O relato guarda semelhanças com a violência descrita por Ana Cláudia aos policiais militares que participaram do resgate na Serra do Rola-Moça. Segundo a vítima, ela foi ameaçada com uma faca, torturada e depois empurrada em um penhasco, onde permaneceu por cerca de 24 horas agarrada à vegetação até ser encontrada.
Filho sem assistência
Do relacionamento entre a ex e Silvanildo nasceu um filho, hoje com 20 anos. Segundo ela, o homem nunca participou da criação do jovem.
“Nem pensão, nem ajuda psicológica, nem nada, sabe?”.
A ex-companheira afirma que a ausência paterna teve impactos profundos na vida do filho, que precisou lidar sozinho com as consequências emocionais do abandono.
A denúncia que não foi adiante
A mulher conta que chegou a procurar ajuda e registrar uma ocorrência por agressão. No entanto, acabou desistindo do processo acreditando que o relacionamento poderia mudar.
“Fiz uma ocorrência na delegacia de mulheres, mas eu retirei essa queixa”. Hoje, ela afirma que se arrepende da decisão e faz um alerta para outras mulheres que vivem situações semelhantes.
“Busca e continua na luta. Fiquem atentas. Corre atrás”.
Prisão mantida
Silvanildo Amâncio de Araújo foi preso na terça-feira (26) em Várzea da Palma, no Norte de Minas. Ao ser preso, ele confessou o crime. A Justiça converteu a prisão em flagrante em prisão preventiva durante audiência de custódia realizada nesta quarta-feira (27).

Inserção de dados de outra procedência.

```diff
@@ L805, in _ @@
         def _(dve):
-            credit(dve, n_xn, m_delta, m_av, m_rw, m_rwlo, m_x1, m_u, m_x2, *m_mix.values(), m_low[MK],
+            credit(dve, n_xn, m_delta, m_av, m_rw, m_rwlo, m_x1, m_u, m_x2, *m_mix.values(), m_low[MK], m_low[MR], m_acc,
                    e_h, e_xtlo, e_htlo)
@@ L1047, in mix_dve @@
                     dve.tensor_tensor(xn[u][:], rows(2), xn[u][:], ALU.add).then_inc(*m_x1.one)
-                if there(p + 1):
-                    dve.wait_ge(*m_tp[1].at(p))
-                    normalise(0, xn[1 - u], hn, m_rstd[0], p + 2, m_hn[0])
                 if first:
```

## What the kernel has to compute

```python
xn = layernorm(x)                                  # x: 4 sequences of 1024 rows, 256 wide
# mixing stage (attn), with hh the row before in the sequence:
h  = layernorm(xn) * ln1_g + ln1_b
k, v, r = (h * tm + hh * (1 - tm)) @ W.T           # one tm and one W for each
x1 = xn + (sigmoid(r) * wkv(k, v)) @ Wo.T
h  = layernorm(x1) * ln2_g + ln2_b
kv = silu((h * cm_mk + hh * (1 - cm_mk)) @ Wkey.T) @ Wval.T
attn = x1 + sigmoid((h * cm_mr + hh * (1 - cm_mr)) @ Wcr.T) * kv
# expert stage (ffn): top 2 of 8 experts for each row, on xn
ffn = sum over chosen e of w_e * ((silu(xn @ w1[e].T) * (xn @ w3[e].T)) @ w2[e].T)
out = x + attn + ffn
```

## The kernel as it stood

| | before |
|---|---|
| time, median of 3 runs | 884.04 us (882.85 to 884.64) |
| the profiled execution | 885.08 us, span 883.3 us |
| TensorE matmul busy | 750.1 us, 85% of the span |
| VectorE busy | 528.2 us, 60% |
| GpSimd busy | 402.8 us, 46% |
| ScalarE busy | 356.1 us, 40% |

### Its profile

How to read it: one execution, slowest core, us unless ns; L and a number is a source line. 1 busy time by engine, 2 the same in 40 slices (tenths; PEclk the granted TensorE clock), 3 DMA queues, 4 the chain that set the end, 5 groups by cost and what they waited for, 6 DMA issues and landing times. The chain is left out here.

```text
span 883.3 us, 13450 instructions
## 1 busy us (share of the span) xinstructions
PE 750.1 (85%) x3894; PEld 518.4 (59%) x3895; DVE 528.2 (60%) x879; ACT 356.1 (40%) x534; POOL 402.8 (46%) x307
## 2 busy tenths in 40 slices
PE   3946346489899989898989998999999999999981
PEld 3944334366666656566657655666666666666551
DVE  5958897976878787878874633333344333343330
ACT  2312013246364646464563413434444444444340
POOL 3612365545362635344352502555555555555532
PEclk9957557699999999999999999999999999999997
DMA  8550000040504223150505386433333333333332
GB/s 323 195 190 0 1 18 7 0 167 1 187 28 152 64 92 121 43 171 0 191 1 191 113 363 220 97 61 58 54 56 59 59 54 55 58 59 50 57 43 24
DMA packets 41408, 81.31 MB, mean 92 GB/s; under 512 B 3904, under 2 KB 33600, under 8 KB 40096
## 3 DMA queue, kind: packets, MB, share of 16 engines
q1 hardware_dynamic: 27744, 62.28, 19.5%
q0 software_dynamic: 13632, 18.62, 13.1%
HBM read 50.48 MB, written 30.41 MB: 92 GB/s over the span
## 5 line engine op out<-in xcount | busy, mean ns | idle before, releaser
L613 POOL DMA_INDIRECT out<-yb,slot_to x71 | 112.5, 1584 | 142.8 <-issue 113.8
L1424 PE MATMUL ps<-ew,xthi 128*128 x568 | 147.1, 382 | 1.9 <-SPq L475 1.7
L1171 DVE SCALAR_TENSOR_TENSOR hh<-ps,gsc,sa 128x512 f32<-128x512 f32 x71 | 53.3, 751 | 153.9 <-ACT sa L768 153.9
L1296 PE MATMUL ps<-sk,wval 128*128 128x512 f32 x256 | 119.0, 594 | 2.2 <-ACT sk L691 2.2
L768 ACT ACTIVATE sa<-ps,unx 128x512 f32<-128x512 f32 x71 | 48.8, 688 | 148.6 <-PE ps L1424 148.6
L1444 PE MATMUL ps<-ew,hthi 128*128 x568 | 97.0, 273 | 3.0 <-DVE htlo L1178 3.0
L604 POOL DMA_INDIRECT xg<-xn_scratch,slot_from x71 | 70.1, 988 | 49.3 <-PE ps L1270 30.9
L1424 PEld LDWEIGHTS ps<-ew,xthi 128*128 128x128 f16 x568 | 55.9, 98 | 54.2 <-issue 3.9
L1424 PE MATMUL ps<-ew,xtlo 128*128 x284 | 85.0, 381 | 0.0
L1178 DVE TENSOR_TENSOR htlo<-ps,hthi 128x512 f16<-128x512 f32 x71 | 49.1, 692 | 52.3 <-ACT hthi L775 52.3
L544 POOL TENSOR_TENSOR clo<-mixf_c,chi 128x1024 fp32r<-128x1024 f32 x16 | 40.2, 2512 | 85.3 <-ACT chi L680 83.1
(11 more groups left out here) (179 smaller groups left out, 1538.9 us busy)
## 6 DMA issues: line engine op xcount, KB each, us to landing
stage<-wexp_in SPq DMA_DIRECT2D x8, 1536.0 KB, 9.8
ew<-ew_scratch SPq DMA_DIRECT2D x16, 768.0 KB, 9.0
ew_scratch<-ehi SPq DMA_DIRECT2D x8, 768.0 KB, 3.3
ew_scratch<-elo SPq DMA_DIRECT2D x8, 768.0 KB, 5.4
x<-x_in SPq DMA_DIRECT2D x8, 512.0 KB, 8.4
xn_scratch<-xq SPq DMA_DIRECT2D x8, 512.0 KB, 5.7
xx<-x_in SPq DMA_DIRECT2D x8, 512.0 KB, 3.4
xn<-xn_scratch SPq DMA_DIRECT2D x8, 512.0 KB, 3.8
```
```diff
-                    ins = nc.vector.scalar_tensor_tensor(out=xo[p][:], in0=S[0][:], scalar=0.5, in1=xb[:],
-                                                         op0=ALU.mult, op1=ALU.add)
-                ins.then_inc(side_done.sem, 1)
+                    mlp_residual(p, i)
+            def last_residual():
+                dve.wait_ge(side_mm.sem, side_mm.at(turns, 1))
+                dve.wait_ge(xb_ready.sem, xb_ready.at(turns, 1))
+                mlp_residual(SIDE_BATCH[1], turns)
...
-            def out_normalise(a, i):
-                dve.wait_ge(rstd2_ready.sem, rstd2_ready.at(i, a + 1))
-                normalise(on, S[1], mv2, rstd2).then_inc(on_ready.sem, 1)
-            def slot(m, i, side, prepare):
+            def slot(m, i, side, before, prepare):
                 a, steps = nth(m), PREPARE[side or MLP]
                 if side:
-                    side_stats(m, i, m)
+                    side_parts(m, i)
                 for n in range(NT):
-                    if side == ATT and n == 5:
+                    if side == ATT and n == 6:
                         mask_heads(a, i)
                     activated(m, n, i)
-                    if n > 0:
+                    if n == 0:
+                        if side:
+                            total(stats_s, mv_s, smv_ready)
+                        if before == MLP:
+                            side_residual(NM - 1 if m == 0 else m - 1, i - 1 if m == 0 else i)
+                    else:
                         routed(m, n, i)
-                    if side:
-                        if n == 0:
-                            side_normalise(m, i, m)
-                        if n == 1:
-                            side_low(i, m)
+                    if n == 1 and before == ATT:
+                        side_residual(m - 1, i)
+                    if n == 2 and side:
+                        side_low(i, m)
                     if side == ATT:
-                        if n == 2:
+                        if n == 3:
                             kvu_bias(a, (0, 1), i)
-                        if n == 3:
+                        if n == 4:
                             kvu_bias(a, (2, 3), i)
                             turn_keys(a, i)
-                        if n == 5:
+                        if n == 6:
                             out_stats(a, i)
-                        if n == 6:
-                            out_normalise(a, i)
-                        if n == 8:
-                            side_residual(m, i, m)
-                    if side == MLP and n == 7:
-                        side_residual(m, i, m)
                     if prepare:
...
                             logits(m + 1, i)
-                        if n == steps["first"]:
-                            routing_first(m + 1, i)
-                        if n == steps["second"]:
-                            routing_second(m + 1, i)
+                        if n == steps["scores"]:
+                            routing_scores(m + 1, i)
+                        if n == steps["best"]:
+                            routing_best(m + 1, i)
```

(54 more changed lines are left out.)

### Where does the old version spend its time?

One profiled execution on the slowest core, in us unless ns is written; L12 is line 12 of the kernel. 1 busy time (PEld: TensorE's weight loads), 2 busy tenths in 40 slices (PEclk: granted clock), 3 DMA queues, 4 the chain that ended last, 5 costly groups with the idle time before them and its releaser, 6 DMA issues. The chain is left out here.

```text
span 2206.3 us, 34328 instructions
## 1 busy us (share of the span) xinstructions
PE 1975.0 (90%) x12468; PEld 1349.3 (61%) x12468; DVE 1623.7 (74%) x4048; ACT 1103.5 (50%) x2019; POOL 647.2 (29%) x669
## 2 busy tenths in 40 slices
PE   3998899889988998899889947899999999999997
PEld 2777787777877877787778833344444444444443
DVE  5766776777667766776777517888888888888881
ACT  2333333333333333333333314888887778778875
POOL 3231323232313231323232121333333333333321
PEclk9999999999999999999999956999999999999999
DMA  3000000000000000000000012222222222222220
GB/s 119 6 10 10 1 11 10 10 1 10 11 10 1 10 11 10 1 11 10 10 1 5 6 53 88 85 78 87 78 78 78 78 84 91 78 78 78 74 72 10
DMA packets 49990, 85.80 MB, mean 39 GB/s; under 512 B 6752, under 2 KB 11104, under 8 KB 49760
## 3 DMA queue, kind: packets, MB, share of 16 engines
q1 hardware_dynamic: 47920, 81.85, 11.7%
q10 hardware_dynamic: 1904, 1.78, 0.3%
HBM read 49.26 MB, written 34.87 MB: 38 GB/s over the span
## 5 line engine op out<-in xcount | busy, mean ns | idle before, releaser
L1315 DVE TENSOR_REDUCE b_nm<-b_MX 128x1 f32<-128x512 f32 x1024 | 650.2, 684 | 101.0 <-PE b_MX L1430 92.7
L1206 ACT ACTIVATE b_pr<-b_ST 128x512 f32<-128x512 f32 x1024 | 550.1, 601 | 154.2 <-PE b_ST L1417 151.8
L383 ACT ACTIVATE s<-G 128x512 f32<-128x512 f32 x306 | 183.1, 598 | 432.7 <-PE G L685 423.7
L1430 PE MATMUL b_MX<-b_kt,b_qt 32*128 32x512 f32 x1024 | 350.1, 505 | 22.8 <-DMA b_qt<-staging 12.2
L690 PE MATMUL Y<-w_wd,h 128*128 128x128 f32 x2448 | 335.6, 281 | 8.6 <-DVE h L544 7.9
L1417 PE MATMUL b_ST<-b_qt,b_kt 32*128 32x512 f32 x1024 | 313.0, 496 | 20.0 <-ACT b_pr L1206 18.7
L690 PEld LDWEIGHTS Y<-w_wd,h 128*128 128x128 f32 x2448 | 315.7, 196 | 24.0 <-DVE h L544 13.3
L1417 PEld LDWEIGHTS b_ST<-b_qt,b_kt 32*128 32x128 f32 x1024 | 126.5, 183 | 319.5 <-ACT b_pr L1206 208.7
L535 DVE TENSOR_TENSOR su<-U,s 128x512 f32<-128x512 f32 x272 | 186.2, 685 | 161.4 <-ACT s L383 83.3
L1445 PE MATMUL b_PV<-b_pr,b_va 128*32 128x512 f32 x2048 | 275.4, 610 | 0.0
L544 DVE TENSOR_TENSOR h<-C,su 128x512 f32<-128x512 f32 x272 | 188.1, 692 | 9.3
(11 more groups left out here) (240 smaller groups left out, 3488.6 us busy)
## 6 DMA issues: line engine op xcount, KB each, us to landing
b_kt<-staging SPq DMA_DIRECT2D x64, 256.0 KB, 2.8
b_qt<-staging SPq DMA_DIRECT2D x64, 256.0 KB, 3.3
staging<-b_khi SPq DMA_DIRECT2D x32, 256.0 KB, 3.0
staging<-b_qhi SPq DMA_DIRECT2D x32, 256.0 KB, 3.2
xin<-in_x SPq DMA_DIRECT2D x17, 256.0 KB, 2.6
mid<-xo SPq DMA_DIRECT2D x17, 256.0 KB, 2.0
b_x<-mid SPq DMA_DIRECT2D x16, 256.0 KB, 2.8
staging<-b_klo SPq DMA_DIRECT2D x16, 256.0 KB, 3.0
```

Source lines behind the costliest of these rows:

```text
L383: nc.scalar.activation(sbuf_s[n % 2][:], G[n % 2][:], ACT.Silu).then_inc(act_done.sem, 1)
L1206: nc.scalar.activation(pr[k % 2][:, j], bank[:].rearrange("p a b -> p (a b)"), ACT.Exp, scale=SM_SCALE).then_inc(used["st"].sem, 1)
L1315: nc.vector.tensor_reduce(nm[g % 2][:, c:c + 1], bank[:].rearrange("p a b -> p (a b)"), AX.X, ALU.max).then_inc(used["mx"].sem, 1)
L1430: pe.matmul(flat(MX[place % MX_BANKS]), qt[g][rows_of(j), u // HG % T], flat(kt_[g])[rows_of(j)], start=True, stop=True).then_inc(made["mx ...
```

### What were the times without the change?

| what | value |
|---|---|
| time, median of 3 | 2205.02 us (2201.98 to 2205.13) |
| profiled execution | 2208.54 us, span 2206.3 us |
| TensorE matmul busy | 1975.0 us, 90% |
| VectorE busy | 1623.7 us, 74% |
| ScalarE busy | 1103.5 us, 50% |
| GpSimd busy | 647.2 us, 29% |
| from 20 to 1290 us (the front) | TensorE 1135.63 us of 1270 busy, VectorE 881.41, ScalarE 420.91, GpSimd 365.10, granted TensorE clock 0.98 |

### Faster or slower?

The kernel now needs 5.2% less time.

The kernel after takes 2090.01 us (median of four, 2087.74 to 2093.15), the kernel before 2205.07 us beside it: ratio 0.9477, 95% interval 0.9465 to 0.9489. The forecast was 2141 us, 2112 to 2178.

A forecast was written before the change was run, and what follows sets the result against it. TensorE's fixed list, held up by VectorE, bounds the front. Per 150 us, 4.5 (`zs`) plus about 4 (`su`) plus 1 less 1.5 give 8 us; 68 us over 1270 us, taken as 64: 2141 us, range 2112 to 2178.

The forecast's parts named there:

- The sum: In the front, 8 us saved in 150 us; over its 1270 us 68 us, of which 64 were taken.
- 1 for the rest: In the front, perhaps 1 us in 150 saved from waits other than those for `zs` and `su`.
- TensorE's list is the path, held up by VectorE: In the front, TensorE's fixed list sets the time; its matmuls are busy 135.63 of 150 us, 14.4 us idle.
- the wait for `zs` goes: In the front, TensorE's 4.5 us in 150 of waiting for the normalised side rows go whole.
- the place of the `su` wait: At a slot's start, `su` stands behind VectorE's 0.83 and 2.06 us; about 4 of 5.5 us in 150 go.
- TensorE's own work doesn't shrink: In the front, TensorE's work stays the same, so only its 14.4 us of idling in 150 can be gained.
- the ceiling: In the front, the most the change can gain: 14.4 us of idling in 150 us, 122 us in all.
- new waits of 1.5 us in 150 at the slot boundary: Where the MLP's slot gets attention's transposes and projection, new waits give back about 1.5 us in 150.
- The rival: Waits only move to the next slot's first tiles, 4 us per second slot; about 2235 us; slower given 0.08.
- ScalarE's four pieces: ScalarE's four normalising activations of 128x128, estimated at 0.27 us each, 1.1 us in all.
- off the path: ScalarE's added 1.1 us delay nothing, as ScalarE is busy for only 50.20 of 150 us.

Ele é investigado por crimes como tentativa de feminicídio e estupro contra Ana Cláudia. Segundo a Polícia Militar, o suspeito confessou ter levado a ex-companheira para a Serra do Rola-Moça e admitiu que a empurrou do penhasco.
Ao comentar a prisão, a ex afirma esperar que o agressor permaneça atrás das grades.
“Eu espero que ele pense lá um pouquinho o que que ele fez, pensar um pouco no que ele fez, no que ele deixou para trás”.